After deciding on a topic for this project we began to research the rattleback in depth. We began by searching the internet for information that might be of some use. We were finally able to contact Monica Schulze from the Department of Physics and Astronomy at the University of Canterbury in New Zealand.

     Ms. Schulze had done a paper [4] on the non-mathematical analysis of the motions of a semi-ellipsoidal spinner for her thesis. Her report provided us with a list of references that were used in her paper. Among these references was a paper by Kane, "Realistic Mathematical Modeling of the Rattleback" [3]. We contacted several local and college libraries but were unable to come up with any of the references that were listed. At the same time we were also searching for information on where we might be able to locate some of these articles through the internet. After days of searching and e-mailing many sites including many prominent universities and not coming up with anything which would be of help to us we finally decided to e-mail the library at Texas Tech University to see if they could provide any suggestions. We were truly surprised then, when they e-mailed us back the next day to say that they had Ref [3] and three other articles referenced in Ref [4] located in their library. Since Texas Tech is over 100 miles away from us we had them fax the articles to our local library where we were finally able to obtain them and continue on with our project.

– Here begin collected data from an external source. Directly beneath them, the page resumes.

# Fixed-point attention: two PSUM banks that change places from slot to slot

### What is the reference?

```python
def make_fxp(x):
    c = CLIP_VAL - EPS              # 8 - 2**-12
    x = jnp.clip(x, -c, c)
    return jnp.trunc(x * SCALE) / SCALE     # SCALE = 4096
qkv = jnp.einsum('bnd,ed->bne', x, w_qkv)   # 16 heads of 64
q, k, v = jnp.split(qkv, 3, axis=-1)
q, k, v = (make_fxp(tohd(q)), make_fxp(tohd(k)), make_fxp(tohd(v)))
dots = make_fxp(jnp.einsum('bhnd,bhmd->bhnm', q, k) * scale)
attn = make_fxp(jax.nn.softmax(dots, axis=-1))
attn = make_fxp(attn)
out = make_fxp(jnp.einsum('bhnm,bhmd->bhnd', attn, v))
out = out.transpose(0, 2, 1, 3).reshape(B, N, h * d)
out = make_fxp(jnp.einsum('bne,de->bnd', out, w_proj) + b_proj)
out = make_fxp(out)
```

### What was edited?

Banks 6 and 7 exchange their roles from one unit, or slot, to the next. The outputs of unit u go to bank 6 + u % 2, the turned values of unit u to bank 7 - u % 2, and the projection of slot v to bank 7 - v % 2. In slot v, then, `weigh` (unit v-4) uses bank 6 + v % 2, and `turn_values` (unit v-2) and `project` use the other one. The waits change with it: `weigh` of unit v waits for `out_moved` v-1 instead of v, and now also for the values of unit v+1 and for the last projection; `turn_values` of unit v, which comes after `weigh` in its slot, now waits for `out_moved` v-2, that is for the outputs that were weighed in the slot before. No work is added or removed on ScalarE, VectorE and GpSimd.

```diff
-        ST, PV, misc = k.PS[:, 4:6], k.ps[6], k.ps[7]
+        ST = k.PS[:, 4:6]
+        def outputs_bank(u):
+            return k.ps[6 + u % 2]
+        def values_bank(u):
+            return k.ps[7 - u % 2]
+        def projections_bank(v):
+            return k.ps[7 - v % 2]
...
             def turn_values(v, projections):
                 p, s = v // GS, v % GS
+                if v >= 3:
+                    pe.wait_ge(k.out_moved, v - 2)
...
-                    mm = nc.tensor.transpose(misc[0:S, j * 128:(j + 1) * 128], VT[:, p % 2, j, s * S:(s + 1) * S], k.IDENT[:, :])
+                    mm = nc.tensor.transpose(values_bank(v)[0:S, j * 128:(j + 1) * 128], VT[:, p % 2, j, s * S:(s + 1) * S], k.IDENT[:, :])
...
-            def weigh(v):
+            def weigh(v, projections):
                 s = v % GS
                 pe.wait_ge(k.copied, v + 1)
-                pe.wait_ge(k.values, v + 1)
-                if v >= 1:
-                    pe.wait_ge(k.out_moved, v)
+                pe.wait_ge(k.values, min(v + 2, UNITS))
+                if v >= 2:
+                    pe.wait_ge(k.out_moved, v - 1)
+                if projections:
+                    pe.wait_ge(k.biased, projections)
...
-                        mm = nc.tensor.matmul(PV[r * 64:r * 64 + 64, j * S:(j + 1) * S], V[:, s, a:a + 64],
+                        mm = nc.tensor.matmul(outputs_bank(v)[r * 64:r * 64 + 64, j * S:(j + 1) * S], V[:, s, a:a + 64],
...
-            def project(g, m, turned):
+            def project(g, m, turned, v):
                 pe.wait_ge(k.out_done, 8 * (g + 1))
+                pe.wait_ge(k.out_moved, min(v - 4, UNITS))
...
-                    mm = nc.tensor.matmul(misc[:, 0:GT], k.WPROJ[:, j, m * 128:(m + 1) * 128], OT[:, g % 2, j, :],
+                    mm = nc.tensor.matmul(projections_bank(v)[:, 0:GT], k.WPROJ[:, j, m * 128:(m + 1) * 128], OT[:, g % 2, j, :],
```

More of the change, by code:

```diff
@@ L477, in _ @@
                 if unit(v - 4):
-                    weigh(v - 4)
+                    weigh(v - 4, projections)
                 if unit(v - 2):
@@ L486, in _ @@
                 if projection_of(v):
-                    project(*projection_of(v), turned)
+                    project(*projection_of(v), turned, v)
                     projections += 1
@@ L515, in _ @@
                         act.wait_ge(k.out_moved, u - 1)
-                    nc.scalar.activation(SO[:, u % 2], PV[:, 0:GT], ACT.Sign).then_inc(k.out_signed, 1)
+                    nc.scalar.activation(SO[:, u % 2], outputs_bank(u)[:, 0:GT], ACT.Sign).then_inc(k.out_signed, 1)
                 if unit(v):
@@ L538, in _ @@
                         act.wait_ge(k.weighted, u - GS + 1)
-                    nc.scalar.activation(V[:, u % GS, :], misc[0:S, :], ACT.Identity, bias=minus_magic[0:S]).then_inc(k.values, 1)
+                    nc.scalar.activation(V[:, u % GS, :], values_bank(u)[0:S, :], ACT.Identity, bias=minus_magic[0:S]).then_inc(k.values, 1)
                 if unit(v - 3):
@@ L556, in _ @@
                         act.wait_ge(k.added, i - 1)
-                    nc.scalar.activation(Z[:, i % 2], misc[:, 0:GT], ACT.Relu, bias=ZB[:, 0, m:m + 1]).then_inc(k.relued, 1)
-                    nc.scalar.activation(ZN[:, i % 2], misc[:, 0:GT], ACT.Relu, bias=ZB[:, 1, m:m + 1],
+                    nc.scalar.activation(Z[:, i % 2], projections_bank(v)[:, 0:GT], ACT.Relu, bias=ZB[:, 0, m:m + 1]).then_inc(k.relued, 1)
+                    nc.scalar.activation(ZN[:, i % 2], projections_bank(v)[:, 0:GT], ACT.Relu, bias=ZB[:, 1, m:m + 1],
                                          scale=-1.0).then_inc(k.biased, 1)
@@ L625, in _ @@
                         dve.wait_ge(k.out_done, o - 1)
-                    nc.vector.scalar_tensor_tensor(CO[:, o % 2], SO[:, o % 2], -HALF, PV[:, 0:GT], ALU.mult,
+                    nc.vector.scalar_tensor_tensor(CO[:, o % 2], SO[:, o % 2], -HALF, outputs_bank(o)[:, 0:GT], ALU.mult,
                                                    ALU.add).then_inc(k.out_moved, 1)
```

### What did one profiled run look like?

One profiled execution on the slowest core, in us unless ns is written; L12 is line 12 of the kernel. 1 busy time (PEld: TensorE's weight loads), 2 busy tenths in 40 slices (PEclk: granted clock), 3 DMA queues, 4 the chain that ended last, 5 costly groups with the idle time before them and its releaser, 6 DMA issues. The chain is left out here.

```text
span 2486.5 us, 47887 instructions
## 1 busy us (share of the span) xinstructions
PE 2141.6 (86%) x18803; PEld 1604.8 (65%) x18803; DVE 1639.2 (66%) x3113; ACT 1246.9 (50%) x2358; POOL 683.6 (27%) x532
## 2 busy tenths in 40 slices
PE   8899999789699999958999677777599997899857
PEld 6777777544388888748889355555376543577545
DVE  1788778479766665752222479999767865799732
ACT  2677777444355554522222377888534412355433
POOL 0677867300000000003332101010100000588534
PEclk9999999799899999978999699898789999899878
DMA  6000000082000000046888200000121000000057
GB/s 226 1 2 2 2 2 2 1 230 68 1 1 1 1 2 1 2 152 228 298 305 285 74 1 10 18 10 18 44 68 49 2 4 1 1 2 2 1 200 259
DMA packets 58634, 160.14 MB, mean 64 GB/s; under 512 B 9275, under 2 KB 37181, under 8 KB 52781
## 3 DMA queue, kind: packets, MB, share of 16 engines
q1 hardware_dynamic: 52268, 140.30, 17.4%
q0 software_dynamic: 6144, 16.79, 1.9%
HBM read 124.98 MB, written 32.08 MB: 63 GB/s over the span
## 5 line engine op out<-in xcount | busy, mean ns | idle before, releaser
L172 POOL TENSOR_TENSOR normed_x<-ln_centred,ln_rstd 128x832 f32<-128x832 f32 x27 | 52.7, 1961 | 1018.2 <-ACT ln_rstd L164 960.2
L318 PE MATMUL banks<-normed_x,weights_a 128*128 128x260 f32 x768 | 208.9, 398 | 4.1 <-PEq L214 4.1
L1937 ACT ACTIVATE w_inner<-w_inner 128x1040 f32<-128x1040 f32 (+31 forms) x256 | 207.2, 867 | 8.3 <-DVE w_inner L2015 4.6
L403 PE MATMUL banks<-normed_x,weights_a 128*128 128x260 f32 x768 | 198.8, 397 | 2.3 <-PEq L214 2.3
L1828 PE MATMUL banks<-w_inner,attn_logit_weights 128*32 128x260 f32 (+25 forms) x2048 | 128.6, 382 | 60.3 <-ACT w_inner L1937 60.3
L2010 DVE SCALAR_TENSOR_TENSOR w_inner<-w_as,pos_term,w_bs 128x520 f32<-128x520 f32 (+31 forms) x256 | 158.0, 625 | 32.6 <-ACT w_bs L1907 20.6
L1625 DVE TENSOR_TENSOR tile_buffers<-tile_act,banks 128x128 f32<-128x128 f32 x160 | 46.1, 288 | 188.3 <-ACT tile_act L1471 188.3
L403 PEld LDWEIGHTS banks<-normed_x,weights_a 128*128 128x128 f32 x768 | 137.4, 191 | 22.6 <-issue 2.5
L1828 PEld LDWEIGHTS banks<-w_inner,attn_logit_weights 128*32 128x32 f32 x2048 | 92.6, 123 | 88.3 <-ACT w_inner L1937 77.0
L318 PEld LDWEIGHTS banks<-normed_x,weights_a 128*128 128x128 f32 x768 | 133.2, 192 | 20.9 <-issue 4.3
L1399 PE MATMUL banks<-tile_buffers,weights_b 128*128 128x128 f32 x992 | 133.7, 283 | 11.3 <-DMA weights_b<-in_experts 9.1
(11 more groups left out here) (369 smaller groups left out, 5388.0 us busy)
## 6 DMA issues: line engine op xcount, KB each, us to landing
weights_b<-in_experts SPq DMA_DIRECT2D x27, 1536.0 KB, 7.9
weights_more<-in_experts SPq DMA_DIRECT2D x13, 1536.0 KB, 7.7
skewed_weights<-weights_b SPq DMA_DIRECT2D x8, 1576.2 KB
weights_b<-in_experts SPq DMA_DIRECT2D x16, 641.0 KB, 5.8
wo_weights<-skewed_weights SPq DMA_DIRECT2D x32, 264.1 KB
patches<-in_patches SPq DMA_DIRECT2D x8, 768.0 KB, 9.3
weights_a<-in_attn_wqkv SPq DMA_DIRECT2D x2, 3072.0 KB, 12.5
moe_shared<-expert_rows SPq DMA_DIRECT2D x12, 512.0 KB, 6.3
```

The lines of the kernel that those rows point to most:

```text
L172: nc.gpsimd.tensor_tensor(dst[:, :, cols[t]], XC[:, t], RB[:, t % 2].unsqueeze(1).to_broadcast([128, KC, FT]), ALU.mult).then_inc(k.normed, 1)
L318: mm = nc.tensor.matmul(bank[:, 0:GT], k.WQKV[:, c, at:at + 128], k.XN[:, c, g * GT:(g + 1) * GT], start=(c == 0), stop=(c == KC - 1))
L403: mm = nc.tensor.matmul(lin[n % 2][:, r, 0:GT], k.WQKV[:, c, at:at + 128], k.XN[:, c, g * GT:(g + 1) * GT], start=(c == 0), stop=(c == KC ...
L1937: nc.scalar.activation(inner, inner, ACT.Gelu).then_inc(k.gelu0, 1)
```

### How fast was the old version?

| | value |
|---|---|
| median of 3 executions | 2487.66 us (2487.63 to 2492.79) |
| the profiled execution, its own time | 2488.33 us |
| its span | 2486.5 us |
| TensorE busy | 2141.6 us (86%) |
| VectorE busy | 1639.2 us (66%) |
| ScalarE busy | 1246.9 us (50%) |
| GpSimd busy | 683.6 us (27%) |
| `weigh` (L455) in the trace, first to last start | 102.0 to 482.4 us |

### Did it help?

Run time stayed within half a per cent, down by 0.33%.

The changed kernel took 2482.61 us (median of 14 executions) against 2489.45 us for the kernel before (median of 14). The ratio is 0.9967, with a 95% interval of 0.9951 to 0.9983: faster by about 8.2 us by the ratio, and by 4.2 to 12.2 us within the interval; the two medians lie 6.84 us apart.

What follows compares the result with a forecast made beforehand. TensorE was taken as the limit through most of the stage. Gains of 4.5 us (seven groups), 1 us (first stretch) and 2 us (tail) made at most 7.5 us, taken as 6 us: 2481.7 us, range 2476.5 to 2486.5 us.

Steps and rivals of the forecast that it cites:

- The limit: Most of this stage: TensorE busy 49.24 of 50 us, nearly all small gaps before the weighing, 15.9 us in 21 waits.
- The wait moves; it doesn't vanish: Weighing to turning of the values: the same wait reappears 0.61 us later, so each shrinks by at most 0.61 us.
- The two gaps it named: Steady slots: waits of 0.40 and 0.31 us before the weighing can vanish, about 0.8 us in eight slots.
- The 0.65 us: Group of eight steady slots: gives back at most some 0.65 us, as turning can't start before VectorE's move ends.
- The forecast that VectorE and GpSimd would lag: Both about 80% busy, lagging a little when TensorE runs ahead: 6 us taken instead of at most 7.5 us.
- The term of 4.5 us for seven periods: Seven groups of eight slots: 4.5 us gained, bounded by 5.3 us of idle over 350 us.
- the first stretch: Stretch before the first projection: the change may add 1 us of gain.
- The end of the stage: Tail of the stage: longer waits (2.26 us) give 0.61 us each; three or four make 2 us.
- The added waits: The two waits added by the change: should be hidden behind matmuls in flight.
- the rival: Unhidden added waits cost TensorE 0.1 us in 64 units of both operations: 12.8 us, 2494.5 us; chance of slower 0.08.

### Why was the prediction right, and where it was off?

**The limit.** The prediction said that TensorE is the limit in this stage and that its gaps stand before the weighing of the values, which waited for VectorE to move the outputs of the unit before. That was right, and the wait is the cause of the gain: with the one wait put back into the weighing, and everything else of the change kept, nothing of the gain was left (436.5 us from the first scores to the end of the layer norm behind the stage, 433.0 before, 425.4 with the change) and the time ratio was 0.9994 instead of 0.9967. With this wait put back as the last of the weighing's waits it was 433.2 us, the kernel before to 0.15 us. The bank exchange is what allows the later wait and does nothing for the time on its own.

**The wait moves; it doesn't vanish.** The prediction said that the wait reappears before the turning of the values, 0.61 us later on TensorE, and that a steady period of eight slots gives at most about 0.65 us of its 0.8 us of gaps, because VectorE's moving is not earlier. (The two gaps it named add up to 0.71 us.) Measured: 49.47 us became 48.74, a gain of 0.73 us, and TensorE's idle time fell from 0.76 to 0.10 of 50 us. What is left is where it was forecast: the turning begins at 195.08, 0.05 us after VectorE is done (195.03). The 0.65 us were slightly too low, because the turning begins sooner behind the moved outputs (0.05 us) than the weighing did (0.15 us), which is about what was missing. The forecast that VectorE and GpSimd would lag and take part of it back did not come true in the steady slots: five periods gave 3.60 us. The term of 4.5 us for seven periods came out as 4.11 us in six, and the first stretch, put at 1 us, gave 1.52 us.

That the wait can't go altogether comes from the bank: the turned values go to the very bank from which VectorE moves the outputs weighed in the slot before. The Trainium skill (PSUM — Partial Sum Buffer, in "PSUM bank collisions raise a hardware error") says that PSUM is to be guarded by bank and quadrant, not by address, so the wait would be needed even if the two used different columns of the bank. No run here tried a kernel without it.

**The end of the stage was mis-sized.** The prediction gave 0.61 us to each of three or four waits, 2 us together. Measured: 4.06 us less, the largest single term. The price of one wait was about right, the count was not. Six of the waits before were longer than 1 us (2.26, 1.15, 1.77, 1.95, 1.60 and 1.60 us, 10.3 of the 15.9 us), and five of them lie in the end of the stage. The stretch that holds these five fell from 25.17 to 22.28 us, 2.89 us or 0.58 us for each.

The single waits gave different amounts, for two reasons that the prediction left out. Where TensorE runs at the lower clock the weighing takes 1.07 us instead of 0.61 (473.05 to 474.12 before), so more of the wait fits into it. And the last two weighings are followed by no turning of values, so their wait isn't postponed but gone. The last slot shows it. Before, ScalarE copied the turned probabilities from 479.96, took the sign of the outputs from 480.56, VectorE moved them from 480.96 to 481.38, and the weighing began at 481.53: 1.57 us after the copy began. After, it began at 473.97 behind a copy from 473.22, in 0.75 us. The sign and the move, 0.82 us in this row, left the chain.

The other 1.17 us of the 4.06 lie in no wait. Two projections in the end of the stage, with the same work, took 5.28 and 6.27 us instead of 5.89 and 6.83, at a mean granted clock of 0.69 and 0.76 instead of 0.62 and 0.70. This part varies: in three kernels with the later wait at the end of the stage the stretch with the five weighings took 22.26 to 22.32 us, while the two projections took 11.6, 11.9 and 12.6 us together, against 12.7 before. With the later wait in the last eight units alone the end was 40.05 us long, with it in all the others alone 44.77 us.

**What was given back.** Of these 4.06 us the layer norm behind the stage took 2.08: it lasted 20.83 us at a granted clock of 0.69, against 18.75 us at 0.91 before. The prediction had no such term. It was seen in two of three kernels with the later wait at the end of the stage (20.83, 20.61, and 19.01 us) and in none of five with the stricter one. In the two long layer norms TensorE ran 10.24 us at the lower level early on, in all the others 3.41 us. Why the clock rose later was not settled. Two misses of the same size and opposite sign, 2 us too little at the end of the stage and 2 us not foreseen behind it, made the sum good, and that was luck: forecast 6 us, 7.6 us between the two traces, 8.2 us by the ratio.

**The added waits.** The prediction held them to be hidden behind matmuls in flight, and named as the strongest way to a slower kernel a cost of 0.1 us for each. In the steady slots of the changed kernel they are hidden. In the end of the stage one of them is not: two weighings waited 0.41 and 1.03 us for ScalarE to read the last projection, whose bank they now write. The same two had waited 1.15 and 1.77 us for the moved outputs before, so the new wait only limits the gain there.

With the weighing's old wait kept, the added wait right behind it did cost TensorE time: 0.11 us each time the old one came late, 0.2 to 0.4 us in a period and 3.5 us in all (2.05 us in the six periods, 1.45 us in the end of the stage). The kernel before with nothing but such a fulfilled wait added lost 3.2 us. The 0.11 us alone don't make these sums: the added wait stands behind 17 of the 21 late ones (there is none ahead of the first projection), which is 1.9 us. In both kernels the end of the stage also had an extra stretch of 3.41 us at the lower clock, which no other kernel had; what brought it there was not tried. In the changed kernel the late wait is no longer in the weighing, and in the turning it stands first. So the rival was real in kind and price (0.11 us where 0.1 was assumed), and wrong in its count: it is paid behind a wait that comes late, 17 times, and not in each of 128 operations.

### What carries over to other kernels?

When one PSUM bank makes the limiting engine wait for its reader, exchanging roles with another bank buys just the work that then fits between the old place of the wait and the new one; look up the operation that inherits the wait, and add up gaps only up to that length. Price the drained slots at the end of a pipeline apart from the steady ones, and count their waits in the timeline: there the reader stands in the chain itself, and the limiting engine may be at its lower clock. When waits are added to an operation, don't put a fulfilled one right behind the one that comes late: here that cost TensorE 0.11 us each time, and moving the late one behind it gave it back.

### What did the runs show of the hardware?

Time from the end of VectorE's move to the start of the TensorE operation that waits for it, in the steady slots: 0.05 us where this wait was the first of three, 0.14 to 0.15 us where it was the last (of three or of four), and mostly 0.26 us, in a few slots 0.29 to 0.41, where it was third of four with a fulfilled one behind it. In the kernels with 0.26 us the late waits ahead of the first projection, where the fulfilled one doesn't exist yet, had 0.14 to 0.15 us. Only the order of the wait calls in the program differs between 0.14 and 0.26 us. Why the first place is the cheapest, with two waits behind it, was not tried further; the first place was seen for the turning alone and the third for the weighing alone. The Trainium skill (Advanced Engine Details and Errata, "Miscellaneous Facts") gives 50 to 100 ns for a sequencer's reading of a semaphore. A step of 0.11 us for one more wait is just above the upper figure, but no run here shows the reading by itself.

    Ref [3] was the basis for beginning our project. Kane's 1986 analysis formed the theory for modeling the rattleback. We, with the help of Dr. John Russell of the University of New Mexico School of Engineering, decided to take this analysis to the next level and try to numerically solve the equations allowing predictions about the behavior of the device. We also hoped that this analysis would lead to a graphical interpretation that would simulate its path after varying various input parameters. In order to pursue this endeavor we had to simplify things by assuming no slip. We wanted to solve the equations under the simplest conditions so we could study the rattleback's behavior. We realize that slippage and energy dissipation due to air will occur but felt that performing the experiments in a no slip and simulated vacuum environment was the best starting place for our project.